I keep my Norton Antivirus up to date, run the Symantec firewall, and *still* got infected. It appears that it came in via Internet Explorer somehow, since the compressed binaries for the rootkits were found in the IE cache directories when I did the full system scan. Now, I don't run Internet Explorer very often, just for the very rare site that won't render in Firefox, so that puzzles me. But so it goes with Windows...
Anyhow, reason I didn't post anything last night was simple -- I was engaged in all-out war upon the nasty viruses that had crept in via Internet Exploder. Now, some of you ask, "hold it, what is a Linux penguin doing running Windows?" Well, that one is simple. The corporate firewall requires special software if I want to VPN in to work. Said special software only runs on Windows. Gah!
Anyhow, I have my laptop cleaned up now, so hopefully I can get some blogging done. Or not!

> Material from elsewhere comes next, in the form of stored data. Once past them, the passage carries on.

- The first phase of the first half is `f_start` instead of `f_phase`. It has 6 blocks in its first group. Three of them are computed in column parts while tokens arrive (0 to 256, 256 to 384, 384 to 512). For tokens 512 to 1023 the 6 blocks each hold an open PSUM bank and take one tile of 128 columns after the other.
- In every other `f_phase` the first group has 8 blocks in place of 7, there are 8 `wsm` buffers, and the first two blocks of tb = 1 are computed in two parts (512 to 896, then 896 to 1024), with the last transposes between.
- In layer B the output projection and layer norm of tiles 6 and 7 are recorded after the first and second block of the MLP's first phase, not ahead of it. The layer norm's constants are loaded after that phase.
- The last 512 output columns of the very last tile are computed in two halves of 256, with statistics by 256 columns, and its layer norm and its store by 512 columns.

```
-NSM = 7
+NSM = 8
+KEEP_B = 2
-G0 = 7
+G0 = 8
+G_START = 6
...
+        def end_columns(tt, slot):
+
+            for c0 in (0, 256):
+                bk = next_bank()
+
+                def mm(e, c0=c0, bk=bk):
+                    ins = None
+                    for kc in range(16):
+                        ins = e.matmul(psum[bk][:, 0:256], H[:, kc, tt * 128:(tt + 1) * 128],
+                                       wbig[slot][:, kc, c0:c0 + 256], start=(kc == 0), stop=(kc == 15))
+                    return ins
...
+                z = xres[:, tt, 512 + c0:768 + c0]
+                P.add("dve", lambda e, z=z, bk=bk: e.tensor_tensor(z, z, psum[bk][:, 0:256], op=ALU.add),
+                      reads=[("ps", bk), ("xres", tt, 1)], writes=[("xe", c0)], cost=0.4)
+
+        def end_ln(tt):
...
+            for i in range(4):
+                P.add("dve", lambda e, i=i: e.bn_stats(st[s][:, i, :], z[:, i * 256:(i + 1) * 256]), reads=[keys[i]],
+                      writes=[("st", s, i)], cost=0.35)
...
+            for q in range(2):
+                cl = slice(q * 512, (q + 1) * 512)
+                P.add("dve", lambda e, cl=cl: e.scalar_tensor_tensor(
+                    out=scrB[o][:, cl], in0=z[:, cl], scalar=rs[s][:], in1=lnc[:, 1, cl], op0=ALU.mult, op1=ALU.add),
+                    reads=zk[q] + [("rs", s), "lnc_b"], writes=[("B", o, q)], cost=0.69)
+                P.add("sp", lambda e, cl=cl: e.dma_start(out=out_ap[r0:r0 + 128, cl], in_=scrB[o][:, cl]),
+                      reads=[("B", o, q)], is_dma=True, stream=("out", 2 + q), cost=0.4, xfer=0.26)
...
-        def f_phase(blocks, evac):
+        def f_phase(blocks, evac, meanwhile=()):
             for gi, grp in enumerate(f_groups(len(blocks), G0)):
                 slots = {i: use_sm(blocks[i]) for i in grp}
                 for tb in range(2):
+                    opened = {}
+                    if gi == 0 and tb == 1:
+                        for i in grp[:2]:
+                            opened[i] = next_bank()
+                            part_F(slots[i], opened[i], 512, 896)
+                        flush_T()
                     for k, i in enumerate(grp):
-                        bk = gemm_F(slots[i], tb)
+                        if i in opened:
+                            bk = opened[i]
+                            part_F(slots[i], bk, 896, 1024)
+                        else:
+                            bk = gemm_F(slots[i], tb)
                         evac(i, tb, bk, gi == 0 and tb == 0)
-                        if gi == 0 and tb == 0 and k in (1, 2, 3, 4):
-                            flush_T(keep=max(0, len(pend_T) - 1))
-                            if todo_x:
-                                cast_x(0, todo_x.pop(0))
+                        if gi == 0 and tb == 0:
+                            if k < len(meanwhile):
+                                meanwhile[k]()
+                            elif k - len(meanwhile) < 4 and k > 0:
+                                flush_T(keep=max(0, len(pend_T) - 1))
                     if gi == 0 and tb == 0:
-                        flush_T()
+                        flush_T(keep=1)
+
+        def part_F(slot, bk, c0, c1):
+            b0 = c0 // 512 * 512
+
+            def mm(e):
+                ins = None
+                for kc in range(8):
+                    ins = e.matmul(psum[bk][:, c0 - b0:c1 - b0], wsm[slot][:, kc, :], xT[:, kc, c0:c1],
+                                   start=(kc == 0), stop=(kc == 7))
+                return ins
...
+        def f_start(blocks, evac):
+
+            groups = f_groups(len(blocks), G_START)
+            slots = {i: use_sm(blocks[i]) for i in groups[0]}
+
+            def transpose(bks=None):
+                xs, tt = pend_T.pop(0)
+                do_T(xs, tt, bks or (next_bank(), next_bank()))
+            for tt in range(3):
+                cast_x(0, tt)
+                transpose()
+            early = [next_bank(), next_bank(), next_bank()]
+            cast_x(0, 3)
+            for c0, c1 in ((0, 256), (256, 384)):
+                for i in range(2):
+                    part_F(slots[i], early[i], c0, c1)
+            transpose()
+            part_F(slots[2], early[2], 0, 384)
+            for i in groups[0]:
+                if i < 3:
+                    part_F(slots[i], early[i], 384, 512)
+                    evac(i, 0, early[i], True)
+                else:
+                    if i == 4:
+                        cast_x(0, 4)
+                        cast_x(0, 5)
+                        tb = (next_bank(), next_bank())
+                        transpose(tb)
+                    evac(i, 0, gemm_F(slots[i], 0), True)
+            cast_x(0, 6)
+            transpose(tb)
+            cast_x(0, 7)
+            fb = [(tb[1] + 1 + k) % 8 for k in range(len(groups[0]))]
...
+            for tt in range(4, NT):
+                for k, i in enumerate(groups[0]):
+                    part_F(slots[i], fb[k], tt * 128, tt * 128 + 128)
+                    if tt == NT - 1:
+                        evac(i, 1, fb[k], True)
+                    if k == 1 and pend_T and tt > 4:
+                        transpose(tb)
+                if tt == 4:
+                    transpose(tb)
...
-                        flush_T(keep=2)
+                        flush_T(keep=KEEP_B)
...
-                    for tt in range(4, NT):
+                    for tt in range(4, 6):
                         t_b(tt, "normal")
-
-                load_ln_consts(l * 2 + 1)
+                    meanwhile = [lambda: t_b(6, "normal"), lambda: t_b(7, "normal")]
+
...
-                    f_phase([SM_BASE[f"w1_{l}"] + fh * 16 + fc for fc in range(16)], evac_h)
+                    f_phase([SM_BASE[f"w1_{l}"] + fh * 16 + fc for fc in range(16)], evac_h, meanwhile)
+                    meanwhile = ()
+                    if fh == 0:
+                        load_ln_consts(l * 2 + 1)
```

-- Badtux the Computer Penguin
Just a thought: I read the other day that the virus writers now intentionally write viruses that bypass the most common antovirus software (Norton Antivirus). The smaller (and cheaper) solutions are supposed to be much better, I woould recomment Bitdefender or Nod. It's the same problem as with Windows - the thing that everybody uses is always more vulnerable to infection, because it is a bigger target.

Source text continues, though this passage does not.